Life

This Kinsey Scale For Asexual People Still Sucks

Oh boy. People really do not want to let go of the Kinsey scale. But it's time, you guys. It's really, really time. The latest foray into using it in the name of bad science involves a re-imagining of the scale, originally developed by Alfred Kinsey & Co. in the late 1940s to measure sexual orientation on a scale from 0 to 6, with 0 being exclusively heterosexual and 6 being exclusively homosexual. This re-imagining, called the Purple-Red Scale of Human Attraction, attempts to take expressions of asexuality into account, and apply them to Kinsey's scale. At face value, that sounds great! The Kinsey scale has widely been critiqued for leaving out folks of asexual orientation, and the person who developed the Purple-Red Scale is inclusive of aromantic asexuals, as well as romantic asexuals, plus folks who experience tertiary sexuality, and secondary sexuality. Folks who experience sexual desire are represented by the attraction types "primary sexuality" and "hyper sexuality." A breakdown of what those identities mean, if you need a refresher, and their placement on the Purple-Red Scale follows:

"A (Aromantic Asexuality): Experiences no attraction, besides friendship and/or aesthetic attraction.B (Romantic Asexuality): Not interested in sexual relations whatsoever, but open to romance, touch, or bonds stronger than friendship.C (Tertiary Sexuality): Experiences no sexual attraction, but willing to do it for other reasons, such as children, pleasing their partners, etc.D (Secondary Sexuality): May develop lustful feelings over the course of a relationship, but not at first.E (Primary Sexuality): Sexual desire is established from the get-go, even if it is not acted upon. However, other components (such as companionship) are essential to these individuals.F (Hyper Sexuality): Sex is the be-all-end-all purpose of any relationship. Everything else is just a consolation prize or means to an end."

So nuanced! So inclusive!

So the way you're identified on the Purple-Red Scale is with the letter that corresponds to your attraction type, plus the Kinsey scale number from 0-6 that describes your sexual orientation.
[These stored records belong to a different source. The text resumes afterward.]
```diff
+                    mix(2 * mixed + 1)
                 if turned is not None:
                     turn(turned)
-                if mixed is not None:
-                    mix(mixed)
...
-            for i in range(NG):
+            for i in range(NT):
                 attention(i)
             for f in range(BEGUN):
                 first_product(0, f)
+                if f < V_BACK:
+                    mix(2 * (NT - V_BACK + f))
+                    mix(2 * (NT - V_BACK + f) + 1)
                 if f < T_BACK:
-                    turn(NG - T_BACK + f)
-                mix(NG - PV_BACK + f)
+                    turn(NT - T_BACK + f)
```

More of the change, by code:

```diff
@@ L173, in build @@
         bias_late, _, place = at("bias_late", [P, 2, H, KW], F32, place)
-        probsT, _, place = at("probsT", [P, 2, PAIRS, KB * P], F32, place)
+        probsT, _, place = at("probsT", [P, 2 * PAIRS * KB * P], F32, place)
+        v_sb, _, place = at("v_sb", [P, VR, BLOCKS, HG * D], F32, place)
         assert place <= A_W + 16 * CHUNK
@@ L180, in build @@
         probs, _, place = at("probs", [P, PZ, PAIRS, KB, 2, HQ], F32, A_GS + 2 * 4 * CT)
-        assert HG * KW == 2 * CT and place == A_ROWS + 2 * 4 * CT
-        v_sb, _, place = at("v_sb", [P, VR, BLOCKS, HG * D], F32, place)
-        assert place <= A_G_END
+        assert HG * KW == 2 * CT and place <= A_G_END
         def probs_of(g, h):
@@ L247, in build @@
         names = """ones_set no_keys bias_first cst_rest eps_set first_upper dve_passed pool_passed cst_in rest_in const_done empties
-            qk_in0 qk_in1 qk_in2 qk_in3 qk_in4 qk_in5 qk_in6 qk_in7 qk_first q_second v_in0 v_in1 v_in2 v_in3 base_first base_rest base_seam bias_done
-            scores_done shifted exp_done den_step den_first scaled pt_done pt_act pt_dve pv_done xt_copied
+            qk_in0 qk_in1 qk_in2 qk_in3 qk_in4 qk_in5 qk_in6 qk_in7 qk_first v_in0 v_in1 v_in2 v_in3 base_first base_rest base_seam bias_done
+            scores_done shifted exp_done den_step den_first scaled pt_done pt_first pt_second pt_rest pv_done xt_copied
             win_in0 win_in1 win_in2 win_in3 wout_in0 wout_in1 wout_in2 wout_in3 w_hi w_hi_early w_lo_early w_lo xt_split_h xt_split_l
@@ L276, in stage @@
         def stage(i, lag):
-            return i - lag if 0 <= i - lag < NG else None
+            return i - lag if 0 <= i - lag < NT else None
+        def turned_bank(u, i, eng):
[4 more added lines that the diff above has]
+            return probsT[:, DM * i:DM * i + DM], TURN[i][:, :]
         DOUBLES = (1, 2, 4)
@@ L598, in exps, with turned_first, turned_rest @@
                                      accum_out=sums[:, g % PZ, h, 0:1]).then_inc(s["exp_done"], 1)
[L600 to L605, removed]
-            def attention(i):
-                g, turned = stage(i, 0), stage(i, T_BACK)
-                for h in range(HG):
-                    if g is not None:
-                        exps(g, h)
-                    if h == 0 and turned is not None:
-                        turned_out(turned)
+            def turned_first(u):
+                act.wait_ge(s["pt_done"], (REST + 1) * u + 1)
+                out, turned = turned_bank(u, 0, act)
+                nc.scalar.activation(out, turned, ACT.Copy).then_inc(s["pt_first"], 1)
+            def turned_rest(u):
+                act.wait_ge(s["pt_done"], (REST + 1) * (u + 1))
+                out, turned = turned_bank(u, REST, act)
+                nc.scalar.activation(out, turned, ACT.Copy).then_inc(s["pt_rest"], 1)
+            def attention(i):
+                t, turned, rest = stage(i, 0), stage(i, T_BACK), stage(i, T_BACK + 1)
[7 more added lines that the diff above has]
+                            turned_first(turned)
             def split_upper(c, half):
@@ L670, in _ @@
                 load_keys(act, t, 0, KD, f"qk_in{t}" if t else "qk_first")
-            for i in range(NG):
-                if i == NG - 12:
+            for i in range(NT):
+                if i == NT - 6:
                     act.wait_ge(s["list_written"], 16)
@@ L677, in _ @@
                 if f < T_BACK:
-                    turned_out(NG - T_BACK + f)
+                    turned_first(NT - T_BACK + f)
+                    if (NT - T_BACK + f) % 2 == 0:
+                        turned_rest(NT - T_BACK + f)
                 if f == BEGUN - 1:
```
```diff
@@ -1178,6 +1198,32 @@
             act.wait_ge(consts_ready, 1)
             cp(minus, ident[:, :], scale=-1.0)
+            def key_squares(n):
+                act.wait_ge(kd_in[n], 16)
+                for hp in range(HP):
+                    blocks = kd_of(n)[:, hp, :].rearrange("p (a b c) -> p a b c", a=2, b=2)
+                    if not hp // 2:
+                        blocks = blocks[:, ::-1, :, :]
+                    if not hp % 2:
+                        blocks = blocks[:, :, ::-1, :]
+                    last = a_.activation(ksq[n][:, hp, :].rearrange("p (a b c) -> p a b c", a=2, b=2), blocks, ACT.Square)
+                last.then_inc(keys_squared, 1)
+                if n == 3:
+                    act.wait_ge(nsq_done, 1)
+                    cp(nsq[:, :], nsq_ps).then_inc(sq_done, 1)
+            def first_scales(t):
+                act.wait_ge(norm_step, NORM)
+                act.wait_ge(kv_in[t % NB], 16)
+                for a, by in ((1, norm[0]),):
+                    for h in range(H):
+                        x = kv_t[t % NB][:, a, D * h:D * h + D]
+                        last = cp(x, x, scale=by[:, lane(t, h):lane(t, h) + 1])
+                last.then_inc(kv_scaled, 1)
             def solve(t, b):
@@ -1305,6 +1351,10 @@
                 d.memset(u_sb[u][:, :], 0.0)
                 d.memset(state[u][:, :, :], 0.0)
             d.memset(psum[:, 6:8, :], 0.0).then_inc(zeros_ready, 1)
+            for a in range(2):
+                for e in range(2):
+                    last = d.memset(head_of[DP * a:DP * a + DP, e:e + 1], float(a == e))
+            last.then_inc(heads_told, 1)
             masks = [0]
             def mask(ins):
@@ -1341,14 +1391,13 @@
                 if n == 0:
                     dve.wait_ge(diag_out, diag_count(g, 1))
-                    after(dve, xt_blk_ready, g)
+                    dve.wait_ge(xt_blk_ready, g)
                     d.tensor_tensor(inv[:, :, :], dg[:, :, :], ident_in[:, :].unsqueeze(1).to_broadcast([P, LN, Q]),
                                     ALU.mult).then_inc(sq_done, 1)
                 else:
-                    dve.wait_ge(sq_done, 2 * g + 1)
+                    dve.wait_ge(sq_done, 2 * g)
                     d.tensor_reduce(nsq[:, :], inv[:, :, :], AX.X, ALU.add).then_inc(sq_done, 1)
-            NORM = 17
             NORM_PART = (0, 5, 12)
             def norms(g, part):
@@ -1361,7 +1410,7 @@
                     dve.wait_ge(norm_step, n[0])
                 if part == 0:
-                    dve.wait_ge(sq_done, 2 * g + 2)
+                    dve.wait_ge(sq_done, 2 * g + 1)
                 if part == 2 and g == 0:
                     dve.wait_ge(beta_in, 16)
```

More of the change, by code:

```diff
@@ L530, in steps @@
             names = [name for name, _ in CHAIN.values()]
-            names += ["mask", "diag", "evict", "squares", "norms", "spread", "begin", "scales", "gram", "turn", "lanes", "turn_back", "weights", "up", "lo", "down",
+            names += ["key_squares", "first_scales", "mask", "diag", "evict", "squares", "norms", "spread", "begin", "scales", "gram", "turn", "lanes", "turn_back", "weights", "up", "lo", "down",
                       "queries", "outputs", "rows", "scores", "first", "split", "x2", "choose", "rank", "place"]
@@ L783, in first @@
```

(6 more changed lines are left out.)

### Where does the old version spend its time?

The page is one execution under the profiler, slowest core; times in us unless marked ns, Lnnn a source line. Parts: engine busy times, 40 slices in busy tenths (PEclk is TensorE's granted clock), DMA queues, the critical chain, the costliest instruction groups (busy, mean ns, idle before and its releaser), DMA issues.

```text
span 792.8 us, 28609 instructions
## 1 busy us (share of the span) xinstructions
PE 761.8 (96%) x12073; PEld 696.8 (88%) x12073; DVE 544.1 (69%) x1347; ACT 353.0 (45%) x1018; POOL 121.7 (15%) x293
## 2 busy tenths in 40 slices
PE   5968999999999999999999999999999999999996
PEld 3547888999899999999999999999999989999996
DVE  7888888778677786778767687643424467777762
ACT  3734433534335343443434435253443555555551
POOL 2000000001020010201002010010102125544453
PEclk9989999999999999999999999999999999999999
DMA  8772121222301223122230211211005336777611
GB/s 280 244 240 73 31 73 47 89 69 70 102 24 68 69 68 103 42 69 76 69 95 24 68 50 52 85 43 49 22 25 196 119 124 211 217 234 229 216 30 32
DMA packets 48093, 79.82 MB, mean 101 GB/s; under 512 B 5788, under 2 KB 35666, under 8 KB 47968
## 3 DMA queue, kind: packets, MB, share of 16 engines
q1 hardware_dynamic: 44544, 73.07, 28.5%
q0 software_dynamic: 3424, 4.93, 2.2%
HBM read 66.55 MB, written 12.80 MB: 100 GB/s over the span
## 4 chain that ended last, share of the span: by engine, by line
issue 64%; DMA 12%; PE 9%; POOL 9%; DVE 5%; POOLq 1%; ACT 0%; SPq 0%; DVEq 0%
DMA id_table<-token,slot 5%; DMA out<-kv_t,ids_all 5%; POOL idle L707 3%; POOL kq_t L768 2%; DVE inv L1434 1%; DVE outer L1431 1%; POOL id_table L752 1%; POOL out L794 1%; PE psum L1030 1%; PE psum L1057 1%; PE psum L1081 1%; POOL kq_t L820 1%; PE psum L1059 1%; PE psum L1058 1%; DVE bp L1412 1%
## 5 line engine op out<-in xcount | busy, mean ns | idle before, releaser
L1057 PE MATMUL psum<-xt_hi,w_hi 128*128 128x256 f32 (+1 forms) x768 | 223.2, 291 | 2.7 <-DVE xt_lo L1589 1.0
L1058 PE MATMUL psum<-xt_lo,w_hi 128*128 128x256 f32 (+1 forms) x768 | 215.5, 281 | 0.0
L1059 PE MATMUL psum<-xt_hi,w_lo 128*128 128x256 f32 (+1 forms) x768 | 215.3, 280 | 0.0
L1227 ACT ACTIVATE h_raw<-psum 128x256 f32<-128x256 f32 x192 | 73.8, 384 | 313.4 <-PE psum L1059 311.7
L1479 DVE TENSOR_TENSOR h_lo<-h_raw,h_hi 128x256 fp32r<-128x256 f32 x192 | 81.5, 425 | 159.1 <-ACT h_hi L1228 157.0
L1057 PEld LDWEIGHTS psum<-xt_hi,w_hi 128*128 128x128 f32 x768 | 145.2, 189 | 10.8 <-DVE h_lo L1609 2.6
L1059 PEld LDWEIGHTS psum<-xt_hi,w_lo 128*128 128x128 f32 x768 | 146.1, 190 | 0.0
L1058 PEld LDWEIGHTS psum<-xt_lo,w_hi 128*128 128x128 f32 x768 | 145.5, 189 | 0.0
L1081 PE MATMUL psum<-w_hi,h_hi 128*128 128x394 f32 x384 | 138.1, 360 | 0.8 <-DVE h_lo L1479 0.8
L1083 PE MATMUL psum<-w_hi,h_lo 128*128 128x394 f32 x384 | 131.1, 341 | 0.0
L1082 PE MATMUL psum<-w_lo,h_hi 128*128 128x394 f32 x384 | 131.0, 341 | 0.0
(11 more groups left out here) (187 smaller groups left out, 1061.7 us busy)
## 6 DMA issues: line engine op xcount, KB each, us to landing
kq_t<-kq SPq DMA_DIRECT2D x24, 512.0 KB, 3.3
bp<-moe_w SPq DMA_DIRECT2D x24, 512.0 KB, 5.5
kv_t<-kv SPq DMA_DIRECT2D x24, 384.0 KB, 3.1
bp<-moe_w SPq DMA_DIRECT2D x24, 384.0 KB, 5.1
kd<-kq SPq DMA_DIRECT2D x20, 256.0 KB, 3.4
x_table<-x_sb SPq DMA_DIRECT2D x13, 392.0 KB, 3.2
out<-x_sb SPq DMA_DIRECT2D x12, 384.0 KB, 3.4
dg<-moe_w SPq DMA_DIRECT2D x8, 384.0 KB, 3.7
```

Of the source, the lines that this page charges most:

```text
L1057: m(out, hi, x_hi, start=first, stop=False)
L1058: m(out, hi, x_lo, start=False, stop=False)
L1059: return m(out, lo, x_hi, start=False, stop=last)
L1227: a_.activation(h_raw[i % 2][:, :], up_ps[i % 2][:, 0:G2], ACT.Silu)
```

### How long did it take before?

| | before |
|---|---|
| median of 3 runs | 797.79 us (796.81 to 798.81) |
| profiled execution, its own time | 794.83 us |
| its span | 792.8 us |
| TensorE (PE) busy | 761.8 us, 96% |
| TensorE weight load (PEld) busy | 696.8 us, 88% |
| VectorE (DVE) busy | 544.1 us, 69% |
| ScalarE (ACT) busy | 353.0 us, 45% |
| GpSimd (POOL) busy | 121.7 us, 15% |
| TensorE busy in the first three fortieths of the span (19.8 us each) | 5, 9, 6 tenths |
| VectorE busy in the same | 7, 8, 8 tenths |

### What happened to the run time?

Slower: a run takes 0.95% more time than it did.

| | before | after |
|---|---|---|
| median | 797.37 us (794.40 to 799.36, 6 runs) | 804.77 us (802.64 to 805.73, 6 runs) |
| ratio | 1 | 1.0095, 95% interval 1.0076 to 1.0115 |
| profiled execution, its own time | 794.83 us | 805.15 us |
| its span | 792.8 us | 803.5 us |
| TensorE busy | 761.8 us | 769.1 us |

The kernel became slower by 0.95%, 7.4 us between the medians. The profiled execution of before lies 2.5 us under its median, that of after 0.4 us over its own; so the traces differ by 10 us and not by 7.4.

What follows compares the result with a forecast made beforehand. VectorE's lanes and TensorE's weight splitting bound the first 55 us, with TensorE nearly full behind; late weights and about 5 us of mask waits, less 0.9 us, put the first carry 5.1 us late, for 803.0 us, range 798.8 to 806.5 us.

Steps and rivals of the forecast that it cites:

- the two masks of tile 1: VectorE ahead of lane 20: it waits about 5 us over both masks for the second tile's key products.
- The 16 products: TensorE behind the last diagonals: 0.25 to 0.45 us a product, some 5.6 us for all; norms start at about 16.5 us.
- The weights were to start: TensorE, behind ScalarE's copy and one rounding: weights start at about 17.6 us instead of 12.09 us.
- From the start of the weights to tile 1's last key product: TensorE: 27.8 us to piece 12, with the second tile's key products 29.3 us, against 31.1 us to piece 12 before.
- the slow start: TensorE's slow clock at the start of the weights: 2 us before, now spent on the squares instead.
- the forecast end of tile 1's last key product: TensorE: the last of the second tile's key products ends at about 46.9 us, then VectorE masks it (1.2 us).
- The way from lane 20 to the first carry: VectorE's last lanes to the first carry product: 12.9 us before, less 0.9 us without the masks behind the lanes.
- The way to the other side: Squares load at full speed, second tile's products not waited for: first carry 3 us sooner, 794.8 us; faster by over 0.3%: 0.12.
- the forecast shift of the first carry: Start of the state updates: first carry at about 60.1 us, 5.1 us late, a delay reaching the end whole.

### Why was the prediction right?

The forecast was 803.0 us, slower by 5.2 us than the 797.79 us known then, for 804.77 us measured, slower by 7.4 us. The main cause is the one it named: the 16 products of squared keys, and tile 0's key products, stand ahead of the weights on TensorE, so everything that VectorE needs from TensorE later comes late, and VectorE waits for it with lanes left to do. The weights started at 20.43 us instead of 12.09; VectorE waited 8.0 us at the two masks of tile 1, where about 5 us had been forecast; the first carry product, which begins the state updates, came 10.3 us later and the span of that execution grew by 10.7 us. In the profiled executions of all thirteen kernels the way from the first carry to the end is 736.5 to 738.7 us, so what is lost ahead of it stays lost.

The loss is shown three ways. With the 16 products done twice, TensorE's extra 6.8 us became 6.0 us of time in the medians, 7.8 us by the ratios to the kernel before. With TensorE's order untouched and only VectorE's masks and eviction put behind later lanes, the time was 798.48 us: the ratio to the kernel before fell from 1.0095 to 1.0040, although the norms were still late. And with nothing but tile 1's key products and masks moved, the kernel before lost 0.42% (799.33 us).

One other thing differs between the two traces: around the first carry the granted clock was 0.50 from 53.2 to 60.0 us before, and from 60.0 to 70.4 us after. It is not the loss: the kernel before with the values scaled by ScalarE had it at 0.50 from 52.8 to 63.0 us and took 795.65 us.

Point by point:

If you identify as a homoflexible, romantic asexual, then you would be a B5. If you identify as an exclusively straight, hypersexual person, then you would be an F0. Except there's still one giant problem with the Kinsey scale that not even this admirable attempt at updating it tackles: gender isn't binary.

At the risk of repeating myself, I'm going to quote myself from the last time a sex study using the Kinsey scale forced me to address this:

"The Kinsey scale is predicated on the outdated notion that gender is binary. Your only options are to choose whether you are attracted to people assigned the sex you were assigned at birth or people assigned the opposite sex, which isn't how gender works, and thus isn't how we describe sexual orientation anymore. The Kinsey scale assumes a cisgender experience of both the person self-reporting, and the gender to whom they are attracted. The reality behind sexual fluidity is that fluid people find themselves attracted to masculinity, femininity, and/or androgyny, not simply 'men,' 'women,' and/or 'both.' Sometimes the packaging of 'biological sex' matters in the attraction, but most of the time, it doesn't. The Kinsey scale, however, only works in terms of 'same or opposite sex.'"

As the way people define their gender identity grows more complex, so, too, will the way people define their sexual orientation. It's impossible to measure attraction to a gender identity on a binary scale, even with the extra accounting of asexual identities.

To paraphrase my close personal friend Regina George in this matter: "Stop trying to make the Kinsey Scale happen. It's not going to happen.